It's just a fun narrative quirk.
If it doesn't work with your group.....don't use it. 🤷‍♂️
We don't use it. Or rather, it's something understood to be normal in their own culture, and you will encounter it in kender areas, but kender players are expected to have broken the habit.

To be fair, I've allowed middle grounds like Twig Twiddleknot, who checked his pockets before he left any shop to see if he accidentally took something, and sheepishly gives it back. That was a fun bit of roleplay.

Buy I've had to give "The Talk" to many kender players who ranged from innocently disruptive to genuine trolls.

For me, it was more than a fun narrative quirk during the popularity of Dragonlance. It was an exhaustive point of repeat disruption that had long since stopped being cute by sheer volume of incidents.
 

I reflected on the thread topic overnight, and thought I'd write more about it.

First, I think that this topic (character backgrounds) is only really applicable to D&D and D&D-like games, which, you know, is also why it is in the D&D forum. So with that in mind, I'd relate a little about my personal experience, which may be interesting but does not apply to everyone here.

In my experience, character backgrounds in early D&D (OD&D, B/X, 1e) were pretty de minimis. In fact, when I play OSR/1e today, character backgrounds are still very minimal- if they exist at all. A character I rolled a while back, for example, had two distinguishing characteristics- a really high strength, and a notably sub-average intelligence (as well as a not-so-great wisdom). His background? He found a two-handed sword while drunkenly wandering in an alley, and ... that's it!

The question is ... why? Why such minimal backgrounds? I think that there are a number of reasons for it. I'd argue that the norms of gameplay and the system itself provided implicit direction for such minimal backgrounds. Obviously, there were no backgrounds- that helped.

But just as importantly, alignment had mechanical effects (which was a "RP" stricture). Characters started with almost no abilities that had to be "explained" with a background. Class abilities were not bespoke and there was no ability to customize with feats. There wasn't the idea of "builds" for a "character concept." And characters became customized and differentiated through items and experiences- the backgrounds literally didn't matter, because they started from zero and became revealed through the adventure. Why bother with a customized background and an idea about the character as a great ... I dunno, master of the whip when you might find a magic trident? You didn't invest any authorial intent in crafting a detailed backstory, since all that mattered what was revealed during play.

On the other hand, when I play 5e I do enjoy writing up a background. Because 5e is different. I have to make sense of the character that I am building. A character that has a specific origin, feats, class, and, yes, background. Some ... concept ... that brings these disparate elements together into a thematic whole. And I don't roll randomly for abilities- I choose them. My mind needs to make sense of it all, and I do it through a story ... a narrative background, that ties it together. So I craft a backstory (that I am sure no one else reads) for any 5e character that I make that allows me to make sense of the character.

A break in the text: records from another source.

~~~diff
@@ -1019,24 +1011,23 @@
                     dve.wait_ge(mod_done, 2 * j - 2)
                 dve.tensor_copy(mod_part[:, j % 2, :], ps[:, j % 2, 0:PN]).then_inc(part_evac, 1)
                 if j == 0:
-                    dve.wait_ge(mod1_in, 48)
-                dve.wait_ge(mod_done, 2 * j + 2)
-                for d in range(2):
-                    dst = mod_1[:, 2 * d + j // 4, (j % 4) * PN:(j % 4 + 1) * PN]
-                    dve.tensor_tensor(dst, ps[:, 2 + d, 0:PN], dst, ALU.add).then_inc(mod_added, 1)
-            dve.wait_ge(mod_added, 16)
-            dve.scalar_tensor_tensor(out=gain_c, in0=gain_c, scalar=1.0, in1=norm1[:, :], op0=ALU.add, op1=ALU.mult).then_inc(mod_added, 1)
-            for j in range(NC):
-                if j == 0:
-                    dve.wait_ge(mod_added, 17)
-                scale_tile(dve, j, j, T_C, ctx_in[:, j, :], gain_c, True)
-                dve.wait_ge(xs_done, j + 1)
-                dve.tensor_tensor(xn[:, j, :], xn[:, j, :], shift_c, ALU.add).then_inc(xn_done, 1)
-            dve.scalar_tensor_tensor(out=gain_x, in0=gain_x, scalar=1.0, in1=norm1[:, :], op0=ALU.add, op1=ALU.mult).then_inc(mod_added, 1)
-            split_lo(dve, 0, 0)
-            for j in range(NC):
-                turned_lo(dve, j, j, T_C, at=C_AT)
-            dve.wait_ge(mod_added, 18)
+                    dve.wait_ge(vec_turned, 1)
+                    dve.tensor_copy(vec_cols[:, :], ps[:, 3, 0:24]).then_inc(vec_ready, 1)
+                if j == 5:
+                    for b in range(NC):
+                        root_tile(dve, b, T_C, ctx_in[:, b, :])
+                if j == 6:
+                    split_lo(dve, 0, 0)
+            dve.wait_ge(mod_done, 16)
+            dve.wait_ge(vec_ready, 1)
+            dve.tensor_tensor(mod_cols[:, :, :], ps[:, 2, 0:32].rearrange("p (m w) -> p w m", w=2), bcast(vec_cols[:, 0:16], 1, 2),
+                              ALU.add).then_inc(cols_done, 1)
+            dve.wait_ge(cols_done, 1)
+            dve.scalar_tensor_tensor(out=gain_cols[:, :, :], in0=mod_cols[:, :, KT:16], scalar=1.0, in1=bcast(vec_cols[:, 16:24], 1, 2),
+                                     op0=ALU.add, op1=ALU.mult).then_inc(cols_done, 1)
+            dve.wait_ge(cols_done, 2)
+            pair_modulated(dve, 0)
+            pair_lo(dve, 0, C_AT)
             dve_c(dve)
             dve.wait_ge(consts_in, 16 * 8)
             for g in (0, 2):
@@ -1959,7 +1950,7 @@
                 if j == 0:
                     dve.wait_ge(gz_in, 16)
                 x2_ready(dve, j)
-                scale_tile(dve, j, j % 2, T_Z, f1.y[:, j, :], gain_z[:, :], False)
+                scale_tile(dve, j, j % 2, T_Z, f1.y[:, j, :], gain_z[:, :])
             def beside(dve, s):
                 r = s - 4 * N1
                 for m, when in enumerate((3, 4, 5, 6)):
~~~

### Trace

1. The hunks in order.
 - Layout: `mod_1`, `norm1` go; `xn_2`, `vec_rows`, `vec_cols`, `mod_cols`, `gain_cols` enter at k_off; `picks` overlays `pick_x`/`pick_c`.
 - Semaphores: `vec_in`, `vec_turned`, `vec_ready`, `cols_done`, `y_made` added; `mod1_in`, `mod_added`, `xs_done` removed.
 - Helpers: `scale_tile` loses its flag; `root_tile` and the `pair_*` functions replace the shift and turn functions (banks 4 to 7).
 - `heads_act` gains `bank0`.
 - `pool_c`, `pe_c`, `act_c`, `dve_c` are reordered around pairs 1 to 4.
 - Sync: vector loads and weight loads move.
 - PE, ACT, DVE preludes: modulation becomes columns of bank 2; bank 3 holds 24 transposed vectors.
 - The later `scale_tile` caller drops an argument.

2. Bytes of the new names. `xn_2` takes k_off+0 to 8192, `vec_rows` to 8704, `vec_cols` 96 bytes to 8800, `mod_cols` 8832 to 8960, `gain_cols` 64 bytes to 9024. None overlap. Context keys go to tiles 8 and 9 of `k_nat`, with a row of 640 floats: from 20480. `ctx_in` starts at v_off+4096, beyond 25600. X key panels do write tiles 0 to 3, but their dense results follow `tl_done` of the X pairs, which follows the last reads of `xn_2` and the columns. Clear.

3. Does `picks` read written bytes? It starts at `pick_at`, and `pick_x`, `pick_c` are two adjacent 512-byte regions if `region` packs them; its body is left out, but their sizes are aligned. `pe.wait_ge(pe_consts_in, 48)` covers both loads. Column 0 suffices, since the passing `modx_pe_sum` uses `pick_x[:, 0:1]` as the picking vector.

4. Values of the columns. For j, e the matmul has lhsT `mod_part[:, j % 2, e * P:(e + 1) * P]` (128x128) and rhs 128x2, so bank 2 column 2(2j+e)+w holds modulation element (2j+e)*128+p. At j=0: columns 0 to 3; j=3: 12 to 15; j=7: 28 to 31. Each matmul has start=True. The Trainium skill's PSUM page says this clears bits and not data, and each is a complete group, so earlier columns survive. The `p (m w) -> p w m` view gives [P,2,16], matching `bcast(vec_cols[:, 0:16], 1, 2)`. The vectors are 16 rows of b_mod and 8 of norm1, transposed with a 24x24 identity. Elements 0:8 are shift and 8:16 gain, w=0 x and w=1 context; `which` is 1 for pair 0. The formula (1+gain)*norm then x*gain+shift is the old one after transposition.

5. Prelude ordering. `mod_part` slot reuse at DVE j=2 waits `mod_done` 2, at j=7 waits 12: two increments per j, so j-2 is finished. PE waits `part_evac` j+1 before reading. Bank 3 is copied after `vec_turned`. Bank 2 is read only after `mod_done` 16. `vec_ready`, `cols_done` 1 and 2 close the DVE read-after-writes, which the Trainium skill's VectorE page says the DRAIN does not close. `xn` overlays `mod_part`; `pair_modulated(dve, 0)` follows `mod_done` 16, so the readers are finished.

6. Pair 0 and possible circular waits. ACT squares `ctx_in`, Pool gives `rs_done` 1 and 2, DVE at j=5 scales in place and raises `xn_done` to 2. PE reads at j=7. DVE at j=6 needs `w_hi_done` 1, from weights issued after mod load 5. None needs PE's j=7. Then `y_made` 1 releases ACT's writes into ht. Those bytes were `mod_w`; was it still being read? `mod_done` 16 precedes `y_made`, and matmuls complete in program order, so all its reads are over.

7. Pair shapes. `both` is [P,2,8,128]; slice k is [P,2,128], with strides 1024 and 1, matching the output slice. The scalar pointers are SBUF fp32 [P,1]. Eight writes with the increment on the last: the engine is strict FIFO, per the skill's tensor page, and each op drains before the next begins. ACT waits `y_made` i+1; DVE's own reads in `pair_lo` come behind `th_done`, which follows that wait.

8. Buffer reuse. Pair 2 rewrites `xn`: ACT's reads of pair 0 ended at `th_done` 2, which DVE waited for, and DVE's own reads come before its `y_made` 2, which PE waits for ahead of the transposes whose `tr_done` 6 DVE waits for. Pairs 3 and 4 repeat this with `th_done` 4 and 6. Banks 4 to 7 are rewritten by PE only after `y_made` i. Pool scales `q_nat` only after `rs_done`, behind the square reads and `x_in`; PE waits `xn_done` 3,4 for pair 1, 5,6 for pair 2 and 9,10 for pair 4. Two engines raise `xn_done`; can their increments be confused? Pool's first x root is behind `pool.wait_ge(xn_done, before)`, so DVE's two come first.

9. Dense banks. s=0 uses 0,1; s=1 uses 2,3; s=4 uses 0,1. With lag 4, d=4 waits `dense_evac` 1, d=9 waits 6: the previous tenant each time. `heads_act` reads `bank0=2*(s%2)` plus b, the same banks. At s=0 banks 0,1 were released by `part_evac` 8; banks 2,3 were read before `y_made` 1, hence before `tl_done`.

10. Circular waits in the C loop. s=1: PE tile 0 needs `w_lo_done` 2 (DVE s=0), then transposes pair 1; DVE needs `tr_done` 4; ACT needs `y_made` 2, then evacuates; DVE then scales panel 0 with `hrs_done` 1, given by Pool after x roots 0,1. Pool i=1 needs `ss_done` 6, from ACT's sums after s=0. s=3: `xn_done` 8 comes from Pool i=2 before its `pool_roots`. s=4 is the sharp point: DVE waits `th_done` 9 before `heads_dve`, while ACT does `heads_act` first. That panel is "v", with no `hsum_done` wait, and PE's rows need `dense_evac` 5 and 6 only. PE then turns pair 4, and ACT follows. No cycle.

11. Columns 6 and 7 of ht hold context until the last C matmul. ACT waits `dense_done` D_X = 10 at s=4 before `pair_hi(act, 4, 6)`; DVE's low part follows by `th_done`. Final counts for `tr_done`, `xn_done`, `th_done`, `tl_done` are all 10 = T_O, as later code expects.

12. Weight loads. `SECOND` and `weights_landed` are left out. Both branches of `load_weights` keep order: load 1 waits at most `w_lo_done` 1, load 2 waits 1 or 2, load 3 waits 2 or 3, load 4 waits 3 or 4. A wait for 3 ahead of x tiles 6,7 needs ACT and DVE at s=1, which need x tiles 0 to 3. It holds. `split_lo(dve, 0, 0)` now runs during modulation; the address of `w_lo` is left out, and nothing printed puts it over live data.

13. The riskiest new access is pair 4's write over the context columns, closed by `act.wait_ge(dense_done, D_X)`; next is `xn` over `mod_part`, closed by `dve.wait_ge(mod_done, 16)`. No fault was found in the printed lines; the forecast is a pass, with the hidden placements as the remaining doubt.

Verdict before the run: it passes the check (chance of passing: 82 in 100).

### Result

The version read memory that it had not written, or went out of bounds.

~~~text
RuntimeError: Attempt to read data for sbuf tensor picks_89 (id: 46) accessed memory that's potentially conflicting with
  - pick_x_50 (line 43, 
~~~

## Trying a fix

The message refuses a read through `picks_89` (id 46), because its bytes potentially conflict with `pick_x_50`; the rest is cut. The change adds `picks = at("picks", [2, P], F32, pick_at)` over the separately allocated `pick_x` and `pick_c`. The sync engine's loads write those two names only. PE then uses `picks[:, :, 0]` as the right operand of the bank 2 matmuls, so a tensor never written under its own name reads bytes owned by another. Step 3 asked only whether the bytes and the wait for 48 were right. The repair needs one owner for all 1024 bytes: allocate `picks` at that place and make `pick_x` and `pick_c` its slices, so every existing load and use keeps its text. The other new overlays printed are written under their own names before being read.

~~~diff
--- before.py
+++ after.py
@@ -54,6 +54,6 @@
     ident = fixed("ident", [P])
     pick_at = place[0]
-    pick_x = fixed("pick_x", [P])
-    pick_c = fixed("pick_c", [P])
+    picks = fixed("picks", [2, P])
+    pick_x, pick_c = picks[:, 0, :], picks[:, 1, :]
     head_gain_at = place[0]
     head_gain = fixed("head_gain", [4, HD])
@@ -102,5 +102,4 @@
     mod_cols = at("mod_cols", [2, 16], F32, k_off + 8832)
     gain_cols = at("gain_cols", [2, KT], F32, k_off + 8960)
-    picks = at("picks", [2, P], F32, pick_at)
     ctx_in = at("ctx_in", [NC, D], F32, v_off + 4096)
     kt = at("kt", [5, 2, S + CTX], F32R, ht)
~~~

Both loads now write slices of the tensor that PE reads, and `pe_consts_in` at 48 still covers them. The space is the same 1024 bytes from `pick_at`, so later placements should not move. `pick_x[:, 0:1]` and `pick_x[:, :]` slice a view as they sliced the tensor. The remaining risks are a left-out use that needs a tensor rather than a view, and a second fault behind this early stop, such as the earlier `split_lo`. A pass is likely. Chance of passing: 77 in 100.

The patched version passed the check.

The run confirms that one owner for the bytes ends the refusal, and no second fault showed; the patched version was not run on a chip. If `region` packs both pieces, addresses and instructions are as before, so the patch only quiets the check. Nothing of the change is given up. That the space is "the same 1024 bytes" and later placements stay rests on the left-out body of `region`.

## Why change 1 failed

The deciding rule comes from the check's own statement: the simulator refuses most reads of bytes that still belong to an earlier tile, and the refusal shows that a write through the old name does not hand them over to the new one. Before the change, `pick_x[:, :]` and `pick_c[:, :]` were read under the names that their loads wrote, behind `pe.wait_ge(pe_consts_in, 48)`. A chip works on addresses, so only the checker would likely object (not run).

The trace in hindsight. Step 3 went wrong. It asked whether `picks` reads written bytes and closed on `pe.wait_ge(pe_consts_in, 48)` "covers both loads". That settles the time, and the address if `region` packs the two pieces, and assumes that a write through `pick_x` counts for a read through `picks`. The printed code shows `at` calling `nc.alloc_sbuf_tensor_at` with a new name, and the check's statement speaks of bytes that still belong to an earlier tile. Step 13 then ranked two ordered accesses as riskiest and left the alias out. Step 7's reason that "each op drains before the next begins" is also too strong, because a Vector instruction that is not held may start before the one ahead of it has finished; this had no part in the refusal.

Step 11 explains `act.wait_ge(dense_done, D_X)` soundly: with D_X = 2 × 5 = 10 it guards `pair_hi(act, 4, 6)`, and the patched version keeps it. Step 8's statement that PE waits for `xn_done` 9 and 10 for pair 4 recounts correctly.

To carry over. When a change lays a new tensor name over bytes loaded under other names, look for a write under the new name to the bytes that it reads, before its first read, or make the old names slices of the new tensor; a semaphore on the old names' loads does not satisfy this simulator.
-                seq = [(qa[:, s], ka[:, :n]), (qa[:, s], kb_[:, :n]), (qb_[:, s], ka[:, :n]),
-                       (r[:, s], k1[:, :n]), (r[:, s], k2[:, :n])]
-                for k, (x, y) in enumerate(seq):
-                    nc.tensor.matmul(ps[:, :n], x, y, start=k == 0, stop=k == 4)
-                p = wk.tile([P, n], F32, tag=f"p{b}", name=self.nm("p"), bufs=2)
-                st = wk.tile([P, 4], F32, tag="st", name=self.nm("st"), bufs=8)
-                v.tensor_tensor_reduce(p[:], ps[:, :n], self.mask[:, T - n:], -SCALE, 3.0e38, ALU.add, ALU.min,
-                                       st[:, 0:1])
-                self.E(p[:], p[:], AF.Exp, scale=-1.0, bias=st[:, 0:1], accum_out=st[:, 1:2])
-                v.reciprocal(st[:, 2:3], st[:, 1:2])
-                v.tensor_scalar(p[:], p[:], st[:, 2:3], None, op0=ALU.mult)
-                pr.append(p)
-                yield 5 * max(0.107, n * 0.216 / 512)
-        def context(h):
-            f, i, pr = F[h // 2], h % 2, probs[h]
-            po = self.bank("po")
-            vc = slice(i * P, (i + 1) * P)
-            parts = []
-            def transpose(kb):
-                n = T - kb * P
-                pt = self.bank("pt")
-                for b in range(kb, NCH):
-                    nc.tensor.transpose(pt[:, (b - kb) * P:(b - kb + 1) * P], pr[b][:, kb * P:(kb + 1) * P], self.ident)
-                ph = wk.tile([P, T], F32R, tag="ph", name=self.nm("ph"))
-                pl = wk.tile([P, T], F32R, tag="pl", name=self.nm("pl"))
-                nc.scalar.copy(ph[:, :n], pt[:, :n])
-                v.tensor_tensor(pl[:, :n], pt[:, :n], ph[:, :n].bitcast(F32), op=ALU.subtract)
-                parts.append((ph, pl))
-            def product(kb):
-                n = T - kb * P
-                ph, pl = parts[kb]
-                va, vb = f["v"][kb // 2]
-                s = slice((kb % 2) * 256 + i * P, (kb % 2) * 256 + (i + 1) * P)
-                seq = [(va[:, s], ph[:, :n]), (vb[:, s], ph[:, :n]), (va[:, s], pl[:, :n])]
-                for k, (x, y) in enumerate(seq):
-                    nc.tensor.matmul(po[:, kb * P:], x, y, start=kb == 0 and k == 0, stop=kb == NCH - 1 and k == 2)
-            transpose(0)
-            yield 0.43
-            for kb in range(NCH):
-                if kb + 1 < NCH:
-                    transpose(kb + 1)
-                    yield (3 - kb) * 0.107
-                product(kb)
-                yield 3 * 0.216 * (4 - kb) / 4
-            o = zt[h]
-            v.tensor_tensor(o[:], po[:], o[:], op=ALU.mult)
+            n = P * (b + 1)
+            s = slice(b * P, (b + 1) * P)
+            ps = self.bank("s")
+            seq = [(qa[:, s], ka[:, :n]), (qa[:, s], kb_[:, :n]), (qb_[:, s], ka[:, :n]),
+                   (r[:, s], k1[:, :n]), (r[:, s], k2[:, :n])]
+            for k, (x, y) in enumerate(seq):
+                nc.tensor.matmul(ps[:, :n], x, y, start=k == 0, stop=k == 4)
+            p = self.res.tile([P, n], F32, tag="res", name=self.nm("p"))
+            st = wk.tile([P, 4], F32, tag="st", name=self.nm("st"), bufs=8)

So ... with that in mind, do I make happy characters? Eh, not really. But I'd argue that there's two reasons for that- personal, and structural. The first doesn't apply outside of, um, me, so I'll just briefly explain it. The second is ... well, my musings on the topic, and may or may not be true. Give it a test drive everyone (and @Hussar ) and tell me what you think.

A. Personal- I find the tension in characters that are forced to follow a "code" (a personal code, an oath, a pact, a set of strictures, etc.) that is often "black or white" with the complexity of moral choices in a gray world often provokes interesting roleplaying choices and leads to unexpected character growth, and for that reason I often play characters that are "lawful" or are otherwise bound in some way in order to see how it plays out. The nature of how they came to that code (or bond) is usually not because they are well-adjusted, happy, and otherwise lovin' life. Not always! But more often than not.


B. Structural. Others have touched on this, but I think that non-happy backgrounds will generally be more common. Part of this is that there are certain options in 5e that lend themselves to non-happy backgrounds. Warlocks (pacts). Oath of Vengenace. Hermit background. Heck, if you still use the traits/flaws table, you can look at that list and see how a lot of the choices ... speak to a certain darkness. Which makes sense! Why?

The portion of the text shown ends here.